On Thursday evening, it felt like the world exhaled. After nearly four months of war, oil shocks, and a global shipping crisis, Donald Trump put pen to paper at the Palace of Versailles. In the hope for US-Iran peace talks, he signed a 14-point Memorandum of Understanding with Iran. Markets rallied. Oil fell. People started talking about petrol prices dropping. And then Friday arrived.
Thursday: The Hope
The day after Trump and Iranian President Masoud Pezeshkian agreed on the memorandum, the 14-point agreement obligated both sides to maintain the ceasefire, including in Lebanon, and to reopening the strategically positioned Strait of Hormuz. The deal set up a 60-day period for negotiating a permanent settlement.
The man who brokered the talks, Pakistan’s Prime Minister Shehbaz Sharif, called it a historic agreement signed at the highest level of both governments. Furthermore, Qatar, Saudi Arabia, Türkiye, Egypt and Pakistan all claimed responsibility. For one night, the diplomatic math seemed to work.
Instantly, follow-up talks scheduled. The venue was the Burgenstock Resort in Stansstad, Switzerland. JD Vance was set to lead the US delegation. The Iranian team was also expected on the ground Friday morning.
Friday: The Floor Falls Out
However, they never made it in. Switzerland’s Foreign Ministry confirmed that US-Iran peace talks scheduled at Burgenstock would not proceed as planned.
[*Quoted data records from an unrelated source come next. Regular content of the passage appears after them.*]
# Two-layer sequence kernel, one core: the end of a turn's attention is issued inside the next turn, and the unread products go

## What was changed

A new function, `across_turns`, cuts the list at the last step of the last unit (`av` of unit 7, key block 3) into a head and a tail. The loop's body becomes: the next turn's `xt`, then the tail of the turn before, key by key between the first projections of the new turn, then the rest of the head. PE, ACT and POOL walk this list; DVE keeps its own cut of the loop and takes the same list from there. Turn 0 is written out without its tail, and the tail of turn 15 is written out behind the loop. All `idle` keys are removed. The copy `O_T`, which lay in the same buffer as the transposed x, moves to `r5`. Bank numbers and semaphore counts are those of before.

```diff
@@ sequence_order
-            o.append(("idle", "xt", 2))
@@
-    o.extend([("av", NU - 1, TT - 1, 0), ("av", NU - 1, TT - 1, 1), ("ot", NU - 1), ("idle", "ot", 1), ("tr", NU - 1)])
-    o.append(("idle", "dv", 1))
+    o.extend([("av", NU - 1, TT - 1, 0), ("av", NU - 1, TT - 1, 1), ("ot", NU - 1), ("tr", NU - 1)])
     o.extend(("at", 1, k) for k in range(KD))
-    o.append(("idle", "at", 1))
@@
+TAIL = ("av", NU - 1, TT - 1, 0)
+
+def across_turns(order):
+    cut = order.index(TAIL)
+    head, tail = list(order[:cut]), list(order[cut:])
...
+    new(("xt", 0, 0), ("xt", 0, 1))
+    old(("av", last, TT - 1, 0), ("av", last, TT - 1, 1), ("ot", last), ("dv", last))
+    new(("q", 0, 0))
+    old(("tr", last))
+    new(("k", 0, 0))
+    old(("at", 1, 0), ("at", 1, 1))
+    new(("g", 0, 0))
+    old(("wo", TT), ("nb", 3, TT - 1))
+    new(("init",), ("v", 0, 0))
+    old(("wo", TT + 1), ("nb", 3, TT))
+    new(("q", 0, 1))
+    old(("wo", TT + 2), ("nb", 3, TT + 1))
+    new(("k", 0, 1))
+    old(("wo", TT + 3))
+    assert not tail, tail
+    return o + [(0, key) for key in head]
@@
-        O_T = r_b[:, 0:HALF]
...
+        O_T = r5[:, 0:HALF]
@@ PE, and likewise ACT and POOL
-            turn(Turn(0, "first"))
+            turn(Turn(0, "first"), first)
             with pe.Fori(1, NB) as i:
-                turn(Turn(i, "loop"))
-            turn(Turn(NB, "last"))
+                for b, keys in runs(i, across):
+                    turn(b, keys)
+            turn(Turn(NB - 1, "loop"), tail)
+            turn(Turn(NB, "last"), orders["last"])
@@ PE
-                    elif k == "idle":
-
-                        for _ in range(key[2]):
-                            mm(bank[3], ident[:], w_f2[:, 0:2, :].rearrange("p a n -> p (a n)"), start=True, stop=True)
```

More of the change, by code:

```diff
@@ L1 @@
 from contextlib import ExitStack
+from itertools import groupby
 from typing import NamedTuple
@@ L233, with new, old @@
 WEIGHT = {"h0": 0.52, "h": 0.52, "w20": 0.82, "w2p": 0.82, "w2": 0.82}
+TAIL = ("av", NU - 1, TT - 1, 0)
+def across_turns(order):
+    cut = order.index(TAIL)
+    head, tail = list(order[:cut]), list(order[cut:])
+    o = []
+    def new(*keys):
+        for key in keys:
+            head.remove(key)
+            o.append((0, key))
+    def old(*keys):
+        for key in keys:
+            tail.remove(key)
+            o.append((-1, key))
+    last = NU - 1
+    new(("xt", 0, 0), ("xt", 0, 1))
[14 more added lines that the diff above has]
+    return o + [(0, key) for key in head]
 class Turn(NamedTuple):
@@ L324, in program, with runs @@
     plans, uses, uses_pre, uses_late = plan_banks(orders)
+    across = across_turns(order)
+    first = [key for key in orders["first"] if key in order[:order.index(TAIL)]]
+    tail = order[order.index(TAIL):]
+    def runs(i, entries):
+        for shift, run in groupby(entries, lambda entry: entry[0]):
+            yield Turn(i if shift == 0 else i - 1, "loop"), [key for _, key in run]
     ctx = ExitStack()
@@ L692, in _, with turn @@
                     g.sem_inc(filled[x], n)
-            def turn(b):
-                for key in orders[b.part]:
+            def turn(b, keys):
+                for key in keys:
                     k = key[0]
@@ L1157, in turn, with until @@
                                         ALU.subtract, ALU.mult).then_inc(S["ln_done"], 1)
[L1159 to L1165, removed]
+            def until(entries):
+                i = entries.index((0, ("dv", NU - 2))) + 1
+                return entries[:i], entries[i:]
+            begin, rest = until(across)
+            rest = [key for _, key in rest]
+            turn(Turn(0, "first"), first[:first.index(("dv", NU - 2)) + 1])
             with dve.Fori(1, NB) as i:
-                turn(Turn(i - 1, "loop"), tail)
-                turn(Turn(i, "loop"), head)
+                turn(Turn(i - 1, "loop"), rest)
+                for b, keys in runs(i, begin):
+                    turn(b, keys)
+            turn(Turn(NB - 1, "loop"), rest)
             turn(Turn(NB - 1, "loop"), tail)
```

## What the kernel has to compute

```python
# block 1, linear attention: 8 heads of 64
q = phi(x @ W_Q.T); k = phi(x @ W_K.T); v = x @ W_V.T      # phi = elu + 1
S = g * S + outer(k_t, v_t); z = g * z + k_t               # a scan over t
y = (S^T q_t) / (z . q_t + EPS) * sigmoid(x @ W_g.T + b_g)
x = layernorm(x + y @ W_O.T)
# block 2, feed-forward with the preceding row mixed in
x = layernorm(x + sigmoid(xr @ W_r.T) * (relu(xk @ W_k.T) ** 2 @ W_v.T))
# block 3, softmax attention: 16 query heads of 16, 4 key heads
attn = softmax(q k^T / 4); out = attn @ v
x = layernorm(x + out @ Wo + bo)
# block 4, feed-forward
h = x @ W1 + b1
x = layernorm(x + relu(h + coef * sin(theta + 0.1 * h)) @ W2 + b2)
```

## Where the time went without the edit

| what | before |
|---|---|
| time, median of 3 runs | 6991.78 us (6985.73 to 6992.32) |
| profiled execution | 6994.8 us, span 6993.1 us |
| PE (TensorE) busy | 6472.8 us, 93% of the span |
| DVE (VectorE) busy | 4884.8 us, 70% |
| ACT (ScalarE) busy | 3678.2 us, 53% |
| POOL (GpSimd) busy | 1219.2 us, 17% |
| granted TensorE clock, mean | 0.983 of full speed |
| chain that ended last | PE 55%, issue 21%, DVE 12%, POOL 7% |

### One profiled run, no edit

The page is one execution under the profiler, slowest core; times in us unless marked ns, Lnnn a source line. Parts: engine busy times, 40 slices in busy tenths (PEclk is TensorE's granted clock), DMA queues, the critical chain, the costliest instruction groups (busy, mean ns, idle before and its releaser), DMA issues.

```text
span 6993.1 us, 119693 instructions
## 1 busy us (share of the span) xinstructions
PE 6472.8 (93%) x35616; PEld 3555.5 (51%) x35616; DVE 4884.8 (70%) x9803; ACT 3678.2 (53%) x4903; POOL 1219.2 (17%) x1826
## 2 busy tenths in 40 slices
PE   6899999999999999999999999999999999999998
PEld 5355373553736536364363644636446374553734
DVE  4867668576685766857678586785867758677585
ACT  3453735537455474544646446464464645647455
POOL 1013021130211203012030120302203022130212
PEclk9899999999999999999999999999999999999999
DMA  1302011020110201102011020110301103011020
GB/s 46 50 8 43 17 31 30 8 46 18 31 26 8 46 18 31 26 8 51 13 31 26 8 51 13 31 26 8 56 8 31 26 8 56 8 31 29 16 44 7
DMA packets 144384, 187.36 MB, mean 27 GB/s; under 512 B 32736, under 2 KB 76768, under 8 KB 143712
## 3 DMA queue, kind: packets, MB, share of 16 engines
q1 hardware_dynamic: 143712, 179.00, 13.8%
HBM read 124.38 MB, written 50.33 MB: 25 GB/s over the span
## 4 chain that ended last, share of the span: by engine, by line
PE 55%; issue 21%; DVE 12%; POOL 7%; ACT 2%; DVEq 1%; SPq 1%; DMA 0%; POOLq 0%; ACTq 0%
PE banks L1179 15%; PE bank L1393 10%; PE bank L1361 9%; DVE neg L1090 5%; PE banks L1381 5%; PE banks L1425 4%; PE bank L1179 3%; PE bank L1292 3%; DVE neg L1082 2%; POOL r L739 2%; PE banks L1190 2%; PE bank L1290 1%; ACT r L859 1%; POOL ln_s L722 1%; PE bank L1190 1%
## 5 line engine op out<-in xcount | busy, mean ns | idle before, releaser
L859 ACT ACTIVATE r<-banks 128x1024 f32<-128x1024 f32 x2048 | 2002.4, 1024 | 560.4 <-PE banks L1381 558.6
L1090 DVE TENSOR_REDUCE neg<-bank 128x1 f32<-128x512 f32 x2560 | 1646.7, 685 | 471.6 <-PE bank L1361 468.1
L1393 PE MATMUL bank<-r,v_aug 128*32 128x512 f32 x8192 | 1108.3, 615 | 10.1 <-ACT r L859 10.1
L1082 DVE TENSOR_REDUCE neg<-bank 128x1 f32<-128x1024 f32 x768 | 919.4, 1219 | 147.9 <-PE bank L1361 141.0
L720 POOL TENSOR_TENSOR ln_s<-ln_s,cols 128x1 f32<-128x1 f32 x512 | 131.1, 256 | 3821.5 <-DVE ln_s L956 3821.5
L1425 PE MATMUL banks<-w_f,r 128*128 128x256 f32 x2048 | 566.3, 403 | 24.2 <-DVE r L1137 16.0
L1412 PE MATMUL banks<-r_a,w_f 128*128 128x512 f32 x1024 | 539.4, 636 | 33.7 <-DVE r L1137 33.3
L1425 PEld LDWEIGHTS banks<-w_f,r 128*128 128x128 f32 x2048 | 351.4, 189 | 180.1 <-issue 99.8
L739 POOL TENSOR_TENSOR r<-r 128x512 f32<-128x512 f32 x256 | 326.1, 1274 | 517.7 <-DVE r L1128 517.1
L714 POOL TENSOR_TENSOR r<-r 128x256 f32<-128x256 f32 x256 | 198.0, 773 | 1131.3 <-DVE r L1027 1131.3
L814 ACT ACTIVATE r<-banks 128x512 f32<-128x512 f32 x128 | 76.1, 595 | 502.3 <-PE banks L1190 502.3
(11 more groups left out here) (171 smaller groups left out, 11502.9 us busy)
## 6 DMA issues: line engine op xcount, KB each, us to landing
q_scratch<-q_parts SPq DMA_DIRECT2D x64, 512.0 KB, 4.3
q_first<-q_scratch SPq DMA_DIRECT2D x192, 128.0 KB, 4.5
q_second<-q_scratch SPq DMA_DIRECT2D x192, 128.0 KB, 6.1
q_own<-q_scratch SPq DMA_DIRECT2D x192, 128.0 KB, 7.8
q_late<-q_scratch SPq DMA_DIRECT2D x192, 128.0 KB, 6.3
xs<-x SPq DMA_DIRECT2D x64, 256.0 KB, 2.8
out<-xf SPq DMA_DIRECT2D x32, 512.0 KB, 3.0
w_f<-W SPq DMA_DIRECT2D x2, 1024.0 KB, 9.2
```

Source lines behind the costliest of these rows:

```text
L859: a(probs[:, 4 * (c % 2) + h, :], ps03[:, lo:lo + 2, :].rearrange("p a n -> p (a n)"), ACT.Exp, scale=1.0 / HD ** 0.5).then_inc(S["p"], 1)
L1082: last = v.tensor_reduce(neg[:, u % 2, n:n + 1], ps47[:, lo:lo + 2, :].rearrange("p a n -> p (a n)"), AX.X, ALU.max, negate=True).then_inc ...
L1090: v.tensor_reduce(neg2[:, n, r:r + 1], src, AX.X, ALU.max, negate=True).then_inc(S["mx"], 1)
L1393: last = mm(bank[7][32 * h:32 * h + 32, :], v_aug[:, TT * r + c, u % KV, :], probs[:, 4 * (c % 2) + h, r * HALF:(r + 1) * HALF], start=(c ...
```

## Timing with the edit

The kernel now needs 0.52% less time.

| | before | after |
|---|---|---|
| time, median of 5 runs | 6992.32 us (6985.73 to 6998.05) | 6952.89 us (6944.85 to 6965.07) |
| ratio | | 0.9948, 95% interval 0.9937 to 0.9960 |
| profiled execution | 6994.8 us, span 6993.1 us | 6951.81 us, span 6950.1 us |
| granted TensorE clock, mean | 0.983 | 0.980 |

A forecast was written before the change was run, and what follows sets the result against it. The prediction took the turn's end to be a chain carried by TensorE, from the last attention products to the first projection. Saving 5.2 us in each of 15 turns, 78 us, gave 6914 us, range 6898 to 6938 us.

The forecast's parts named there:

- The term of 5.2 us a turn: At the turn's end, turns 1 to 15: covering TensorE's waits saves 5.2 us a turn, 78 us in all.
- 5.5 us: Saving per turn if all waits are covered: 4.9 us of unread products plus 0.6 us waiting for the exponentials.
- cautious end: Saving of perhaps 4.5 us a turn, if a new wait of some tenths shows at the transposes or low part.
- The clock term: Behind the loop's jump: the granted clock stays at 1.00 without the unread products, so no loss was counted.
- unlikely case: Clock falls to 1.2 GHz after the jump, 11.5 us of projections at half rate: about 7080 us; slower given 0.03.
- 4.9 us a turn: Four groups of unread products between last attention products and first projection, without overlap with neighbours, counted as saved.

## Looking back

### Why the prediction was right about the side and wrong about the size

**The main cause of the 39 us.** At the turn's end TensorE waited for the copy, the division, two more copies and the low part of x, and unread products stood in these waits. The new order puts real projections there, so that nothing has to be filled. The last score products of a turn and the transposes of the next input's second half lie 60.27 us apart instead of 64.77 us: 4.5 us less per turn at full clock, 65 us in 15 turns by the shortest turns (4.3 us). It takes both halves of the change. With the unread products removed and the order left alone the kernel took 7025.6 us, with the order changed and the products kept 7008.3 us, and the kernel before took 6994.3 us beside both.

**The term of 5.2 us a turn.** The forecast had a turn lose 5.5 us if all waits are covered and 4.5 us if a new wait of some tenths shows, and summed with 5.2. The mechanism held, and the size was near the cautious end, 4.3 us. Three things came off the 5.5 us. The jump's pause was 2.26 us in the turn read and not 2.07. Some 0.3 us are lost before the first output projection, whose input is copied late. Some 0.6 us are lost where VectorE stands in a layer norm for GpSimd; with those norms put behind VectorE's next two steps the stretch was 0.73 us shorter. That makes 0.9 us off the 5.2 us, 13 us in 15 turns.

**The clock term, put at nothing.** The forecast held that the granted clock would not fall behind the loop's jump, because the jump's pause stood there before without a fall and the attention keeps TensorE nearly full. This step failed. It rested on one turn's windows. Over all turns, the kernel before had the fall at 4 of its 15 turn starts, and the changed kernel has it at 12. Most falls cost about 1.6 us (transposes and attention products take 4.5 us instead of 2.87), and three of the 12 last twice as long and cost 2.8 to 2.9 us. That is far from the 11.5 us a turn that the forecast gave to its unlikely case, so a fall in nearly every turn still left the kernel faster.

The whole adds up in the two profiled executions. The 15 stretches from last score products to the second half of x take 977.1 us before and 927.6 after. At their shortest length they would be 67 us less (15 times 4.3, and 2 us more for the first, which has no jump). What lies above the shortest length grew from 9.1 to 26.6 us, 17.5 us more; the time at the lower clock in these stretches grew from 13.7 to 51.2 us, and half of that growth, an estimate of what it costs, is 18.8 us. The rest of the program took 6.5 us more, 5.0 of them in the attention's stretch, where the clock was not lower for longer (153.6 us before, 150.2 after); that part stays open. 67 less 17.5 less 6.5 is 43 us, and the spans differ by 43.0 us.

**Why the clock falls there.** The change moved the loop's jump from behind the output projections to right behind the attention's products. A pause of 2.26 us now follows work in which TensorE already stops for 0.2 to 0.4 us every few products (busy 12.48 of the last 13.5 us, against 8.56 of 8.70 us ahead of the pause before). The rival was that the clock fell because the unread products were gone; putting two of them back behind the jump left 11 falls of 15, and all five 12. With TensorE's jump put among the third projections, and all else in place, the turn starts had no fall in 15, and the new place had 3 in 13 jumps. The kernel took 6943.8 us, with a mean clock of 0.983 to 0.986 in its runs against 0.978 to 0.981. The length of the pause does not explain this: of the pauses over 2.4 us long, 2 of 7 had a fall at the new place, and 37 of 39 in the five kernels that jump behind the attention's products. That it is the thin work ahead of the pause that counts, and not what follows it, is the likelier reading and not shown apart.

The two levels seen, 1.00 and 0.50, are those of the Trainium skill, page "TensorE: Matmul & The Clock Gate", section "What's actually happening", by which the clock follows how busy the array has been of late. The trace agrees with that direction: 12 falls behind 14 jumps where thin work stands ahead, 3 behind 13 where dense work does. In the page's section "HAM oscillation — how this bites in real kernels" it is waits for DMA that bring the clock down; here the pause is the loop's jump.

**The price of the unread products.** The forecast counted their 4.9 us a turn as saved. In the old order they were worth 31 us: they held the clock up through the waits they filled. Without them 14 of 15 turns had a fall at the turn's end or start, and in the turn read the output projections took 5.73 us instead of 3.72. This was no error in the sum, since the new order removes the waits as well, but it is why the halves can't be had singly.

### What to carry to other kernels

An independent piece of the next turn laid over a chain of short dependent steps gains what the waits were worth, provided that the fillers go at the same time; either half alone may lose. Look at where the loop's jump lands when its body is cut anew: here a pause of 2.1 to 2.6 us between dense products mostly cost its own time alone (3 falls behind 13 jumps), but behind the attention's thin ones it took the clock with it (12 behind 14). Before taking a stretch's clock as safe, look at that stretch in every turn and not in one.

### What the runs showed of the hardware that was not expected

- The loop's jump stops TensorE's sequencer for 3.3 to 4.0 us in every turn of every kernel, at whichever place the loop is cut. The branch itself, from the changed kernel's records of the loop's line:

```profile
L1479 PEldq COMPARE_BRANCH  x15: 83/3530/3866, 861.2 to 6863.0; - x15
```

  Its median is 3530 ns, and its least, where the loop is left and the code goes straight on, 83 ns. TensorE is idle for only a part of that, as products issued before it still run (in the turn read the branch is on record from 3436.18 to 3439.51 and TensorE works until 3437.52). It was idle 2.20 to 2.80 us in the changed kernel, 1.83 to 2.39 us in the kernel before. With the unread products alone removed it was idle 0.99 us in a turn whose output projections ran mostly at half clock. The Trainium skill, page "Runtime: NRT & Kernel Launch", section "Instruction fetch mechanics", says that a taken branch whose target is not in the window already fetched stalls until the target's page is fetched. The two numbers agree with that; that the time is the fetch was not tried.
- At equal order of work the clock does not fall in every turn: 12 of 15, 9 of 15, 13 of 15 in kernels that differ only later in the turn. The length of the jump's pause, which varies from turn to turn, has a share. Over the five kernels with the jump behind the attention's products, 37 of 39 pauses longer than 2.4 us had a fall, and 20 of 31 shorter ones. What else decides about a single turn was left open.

The White House said JD Vance was no longer traveling to Switzerland, citing unresolved logistical issues.
“The plans for the upcoming technical talks have not been finalized, and the US delegation has been prepared to depart at the first available opportunity,” a White House spokesperson said.
The reason was Lebanon. On the same night the MOU was signed, Israel continued its attacks on Lebanon unabated, killing dozens of people in recent days. Iran’s side viewed the cessation of hostilities in Lebanon as a red line and a core clause of the agreement.
Mohammad Mokhber, an adviser to Iran’s supreme leader Ayatollah Mojtaba Khamenei, accused the US on X of failing to implement clause one of the 14-point deal, which stipulates an immediate end to military operations on all fronts, including Lebanon.
Iran’s delegation suspended talks. Moreover, Iran’s semi-official media confirmed its negotiating team had paused text exchanges through mediators. Trump, for his part, posted that talks were back on at a rapid pace. They were not, yet.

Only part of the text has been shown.